[Material provided — start]

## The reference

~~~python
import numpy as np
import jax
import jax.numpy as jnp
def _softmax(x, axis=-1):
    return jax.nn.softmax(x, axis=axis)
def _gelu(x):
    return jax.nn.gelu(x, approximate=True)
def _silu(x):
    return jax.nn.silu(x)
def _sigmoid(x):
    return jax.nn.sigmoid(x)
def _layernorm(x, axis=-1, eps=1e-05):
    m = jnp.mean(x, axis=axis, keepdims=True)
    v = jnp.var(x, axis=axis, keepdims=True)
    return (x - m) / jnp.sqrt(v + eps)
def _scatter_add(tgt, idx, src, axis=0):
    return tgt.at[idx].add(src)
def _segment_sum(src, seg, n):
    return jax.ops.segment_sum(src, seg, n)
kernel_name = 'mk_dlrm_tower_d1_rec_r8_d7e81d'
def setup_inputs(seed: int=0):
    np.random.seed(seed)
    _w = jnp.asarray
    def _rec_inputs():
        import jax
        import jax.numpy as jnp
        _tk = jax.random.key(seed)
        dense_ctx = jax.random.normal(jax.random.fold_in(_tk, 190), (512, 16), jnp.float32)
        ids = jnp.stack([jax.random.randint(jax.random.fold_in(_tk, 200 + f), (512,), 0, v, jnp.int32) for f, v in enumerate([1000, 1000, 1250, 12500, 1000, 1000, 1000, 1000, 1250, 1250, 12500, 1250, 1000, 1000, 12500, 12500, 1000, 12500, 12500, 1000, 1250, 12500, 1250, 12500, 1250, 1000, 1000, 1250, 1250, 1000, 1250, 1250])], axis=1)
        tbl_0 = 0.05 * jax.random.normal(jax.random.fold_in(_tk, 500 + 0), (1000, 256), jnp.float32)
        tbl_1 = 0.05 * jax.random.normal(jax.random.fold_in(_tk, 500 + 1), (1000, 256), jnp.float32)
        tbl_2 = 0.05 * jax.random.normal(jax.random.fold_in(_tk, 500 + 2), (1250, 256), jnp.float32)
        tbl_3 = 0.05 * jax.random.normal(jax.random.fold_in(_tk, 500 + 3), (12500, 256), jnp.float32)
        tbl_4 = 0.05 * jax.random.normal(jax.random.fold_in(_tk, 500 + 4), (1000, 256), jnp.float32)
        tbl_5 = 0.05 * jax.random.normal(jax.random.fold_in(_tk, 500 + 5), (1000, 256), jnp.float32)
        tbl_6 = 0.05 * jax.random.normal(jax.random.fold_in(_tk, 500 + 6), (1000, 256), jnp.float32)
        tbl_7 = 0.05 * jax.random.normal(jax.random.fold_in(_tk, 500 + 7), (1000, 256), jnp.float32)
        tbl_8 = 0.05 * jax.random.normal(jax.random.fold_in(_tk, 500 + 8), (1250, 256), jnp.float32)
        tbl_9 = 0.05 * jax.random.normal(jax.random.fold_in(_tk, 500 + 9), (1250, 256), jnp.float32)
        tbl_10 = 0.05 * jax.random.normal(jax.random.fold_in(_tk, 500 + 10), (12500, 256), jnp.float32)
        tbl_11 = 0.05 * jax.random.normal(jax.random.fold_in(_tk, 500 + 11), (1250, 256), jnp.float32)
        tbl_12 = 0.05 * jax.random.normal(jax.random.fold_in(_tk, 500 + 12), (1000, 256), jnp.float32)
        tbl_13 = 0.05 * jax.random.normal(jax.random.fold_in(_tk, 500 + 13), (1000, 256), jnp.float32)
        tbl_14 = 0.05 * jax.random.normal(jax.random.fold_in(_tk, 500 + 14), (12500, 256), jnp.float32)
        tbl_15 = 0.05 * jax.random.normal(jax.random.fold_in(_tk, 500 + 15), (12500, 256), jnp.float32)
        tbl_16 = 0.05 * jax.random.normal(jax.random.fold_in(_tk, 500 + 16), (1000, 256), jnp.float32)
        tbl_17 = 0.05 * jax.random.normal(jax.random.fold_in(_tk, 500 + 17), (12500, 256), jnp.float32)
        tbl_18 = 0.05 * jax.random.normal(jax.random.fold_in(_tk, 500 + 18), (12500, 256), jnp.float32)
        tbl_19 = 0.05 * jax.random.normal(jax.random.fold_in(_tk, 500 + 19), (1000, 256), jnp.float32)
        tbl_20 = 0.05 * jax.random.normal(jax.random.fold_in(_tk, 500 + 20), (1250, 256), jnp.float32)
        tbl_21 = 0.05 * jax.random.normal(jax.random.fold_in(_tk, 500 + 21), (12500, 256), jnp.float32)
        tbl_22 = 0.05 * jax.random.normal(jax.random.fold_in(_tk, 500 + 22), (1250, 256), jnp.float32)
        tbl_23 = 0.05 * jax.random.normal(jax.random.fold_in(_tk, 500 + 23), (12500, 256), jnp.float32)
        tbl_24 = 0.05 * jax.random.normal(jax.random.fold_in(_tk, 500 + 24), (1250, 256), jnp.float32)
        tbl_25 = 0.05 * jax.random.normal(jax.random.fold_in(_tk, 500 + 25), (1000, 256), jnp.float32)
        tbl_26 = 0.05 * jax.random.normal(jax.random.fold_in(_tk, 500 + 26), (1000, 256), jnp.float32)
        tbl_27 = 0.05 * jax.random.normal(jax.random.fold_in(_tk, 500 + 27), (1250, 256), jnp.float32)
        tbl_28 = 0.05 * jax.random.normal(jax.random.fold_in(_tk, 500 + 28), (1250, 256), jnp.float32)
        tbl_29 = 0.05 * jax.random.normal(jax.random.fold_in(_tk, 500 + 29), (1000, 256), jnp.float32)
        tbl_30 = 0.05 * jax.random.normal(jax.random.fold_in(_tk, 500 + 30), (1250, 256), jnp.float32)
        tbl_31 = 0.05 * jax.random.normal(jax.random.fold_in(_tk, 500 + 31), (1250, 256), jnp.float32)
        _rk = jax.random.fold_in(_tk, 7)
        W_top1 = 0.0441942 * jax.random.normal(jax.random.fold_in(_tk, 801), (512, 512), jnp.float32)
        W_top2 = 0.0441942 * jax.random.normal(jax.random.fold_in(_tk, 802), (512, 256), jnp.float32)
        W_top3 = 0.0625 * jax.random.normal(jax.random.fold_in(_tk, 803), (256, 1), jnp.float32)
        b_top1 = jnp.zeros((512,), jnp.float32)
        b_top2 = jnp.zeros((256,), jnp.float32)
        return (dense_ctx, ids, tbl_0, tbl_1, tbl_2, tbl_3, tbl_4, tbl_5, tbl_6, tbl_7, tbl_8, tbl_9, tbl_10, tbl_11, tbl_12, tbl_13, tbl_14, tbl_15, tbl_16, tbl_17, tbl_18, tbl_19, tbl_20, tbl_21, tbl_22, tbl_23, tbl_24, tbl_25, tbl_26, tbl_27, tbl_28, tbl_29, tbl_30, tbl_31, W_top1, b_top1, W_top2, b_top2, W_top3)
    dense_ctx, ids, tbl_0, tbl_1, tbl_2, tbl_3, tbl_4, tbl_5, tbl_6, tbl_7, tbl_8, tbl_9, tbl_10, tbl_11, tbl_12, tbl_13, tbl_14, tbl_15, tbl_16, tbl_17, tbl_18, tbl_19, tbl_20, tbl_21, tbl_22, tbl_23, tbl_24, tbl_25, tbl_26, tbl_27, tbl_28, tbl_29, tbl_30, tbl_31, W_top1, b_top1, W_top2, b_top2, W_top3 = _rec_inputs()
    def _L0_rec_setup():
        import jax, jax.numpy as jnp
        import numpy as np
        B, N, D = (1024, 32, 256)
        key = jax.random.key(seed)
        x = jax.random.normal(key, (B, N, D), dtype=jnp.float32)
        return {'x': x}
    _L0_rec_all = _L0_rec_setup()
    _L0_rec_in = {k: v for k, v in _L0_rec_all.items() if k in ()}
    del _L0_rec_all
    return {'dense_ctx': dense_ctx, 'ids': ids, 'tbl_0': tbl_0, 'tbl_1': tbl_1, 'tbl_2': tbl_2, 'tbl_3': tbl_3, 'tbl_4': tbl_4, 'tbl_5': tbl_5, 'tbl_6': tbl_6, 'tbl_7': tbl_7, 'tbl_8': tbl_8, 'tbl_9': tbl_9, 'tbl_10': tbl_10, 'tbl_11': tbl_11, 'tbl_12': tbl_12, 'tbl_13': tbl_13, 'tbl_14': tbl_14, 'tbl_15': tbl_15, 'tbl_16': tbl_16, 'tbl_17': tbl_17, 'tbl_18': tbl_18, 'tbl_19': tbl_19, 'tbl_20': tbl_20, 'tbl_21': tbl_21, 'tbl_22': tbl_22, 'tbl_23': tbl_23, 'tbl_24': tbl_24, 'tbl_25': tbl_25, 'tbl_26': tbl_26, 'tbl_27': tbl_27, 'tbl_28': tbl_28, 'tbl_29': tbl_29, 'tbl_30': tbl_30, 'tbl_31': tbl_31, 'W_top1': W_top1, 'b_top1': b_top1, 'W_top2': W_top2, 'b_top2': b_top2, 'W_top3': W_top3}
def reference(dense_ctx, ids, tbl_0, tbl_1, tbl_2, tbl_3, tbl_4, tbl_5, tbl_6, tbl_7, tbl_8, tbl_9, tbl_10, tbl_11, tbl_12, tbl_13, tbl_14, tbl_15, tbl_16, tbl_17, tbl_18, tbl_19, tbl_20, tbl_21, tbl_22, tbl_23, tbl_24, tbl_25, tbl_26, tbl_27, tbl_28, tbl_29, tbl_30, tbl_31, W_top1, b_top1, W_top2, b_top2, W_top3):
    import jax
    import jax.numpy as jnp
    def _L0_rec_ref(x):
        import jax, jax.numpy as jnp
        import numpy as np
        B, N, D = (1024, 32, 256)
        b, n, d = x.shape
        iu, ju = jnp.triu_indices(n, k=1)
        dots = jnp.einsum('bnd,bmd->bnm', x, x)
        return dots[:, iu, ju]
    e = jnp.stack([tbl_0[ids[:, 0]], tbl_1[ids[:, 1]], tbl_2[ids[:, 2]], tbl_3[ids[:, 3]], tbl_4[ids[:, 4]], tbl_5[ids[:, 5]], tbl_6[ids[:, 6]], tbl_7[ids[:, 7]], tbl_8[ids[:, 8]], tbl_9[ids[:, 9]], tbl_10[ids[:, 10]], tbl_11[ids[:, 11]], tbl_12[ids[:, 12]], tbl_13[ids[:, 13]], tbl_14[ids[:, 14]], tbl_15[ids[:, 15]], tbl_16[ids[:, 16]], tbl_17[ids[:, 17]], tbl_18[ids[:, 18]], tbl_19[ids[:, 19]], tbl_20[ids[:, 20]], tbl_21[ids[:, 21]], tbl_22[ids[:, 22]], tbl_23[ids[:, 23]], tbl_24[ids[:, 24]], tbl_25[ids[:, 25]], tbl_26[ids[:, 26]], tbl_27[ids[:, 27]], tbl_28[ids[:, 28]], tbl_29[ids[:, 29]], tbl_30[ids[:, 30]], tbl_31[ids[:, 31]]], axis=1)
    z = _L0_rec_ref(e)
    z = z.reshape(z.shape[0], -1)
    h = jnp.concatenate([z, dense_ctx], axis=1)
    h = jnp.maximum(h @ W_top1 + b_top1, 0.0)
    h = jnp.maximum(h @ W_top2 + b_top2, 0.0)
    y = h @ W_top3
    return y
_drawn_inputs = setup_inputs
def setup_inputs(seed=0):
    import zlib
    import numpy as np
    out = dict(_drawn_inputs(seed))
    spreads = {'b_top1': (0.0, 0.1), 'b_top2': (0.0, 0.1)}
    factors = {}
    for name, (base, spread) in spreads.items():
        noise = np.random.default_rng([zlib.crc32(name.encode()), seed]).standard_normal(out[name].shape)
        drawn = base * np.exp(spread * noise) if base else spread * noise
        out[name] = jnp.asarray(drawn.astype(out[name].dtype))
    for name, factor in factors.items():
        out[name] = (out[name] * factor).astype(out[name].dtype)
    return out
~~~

[Material provided — finish]

#### Work task:
Looking at the entries above, copy out every line in which "factors" occurs.

#### Problem solution:
    factors = {}
    for name, factor in factors.items():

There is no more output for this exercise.